Red Alert: The Unspoken Consequences of Biden’s Clean Energy Push That Democrats Don’t Want You to Know

In anticipation of the forthcoming presidential elections, the White House has kickstarted a new public relations strategy called “Bidenomics,” crafted to shape President Joe Biden’s economic blueprint. While addressing a union assembly in Philadelphia on June 17, the president suggested this model was successful, despite its elusive definition.

So, what is the essence of Bidenomics, and how effective is it?

A White House communique delineates Bidenomics as a triad of components:

  • Substantial government investment in renewable energy and semiconductor production
  • Support for unions and domestic manufacturing
  • The promotion of competition

The White House asserts that these policies have ushered in an economic revival, resulting in over 13 million jobs, including almost 800,000 in manufacturing, and spurring a manufacturing and clean energy surge.

Legislation like the 2022’s CHIPS Act commits $280 billion to fortify U.S. semiconductor manufacturing, and the Infrastructure Act of 2021 commits over $65 billion towards “clean energy” initiatives.

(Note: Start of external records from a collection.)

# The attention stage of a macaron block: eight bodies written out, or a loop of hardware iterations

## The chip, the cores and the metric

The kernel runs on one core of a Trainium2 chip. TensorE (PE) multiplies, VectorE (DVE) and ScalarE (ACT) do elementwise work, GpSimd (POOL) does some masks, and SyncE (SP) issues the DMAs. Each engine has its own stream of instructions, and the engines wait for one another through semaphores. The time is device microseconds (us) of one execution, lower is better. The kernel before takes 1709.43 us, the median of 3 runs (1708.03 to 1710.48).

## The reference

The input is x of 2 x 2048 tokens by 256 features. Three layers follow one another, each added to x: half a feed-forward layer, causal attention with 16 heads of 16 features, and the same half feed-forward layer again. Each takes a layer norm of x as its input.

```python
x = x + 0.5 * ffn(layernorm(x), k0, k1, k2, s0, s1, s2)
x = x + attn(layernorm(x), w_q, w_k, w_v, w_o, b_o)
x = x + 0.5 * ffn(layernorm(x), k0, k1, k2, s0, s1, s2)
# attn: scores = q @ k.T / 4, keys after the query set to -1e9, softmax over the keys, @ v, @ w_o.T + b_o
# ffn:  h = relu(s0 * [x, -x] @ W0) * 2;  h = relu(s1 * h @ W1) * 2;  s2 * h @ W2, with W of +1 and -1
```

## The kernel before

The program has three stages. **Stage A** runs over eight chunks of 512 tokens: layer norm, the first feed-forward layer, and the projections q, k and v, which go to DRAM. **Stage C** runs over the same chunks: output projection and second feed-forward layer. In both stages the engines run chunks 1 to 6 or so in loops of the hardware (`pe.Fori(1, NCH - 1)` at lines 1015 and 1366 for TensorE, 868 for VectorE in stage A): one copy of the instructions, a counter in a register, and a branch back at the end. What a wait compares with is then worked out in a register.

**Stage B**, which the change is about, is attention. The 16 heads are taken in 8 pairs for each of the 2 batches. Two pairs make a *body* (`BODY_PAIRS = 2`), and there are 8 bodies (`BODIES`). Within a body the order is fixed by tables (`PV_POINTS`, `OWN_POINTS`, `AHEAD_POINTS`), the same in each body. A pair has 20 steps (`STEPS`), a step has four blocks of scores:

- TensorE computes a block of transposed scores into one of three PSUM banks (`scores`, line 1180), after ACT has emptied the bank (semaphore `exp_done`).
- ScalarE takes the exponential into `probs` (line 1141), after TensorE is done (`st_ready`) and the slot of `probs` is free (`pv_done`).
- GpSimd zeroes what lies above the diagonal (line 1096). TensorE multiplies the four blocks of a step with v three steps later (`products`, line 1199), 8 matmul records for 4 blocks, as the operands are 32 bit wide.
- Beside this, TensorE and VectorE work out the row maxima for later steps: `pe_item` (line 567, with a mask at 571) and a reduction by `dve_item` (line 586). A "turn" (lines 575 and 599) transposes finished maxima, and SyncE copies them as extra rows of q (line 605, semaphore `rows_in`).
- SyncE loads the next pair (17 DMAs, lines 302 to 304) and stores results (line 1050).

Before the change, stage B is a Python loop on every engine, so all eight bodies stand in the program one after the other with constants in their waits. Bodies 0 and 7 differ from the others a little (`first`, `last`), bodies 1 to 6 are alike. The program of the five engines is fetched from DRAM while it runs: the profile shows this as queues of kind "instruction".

The 2022 Inflation Reduction Act further augments this drive with an extra $394 billion for clean energy via tax breaks, loans, and grants.

Chief Economist Jonathan Williams at the American Legislative Exchange Council criticizes this model as “trickle-down big government,” with a persistent focus on expanding government power and excessive spending.

National Security Advisor Jake Sullivan asserts that Biden inherited a significantly eroded industrial base, noting that the prior public investment strategy had languished. Though primarily focused on security issues, Sullivan has emerged as a vocal critic of Reaganomics’ policy of tax reductions, trade liberalization, and deregulation.

Yet, the government’s capacity to influence private industry effectively has met with considerable criticism, most notably from Arthur Laffer, an economist and former advisor to Presidents Ronald Reagan and Donald Trump. He contends that government intervention often leads to inefficiency and misallocation of resources.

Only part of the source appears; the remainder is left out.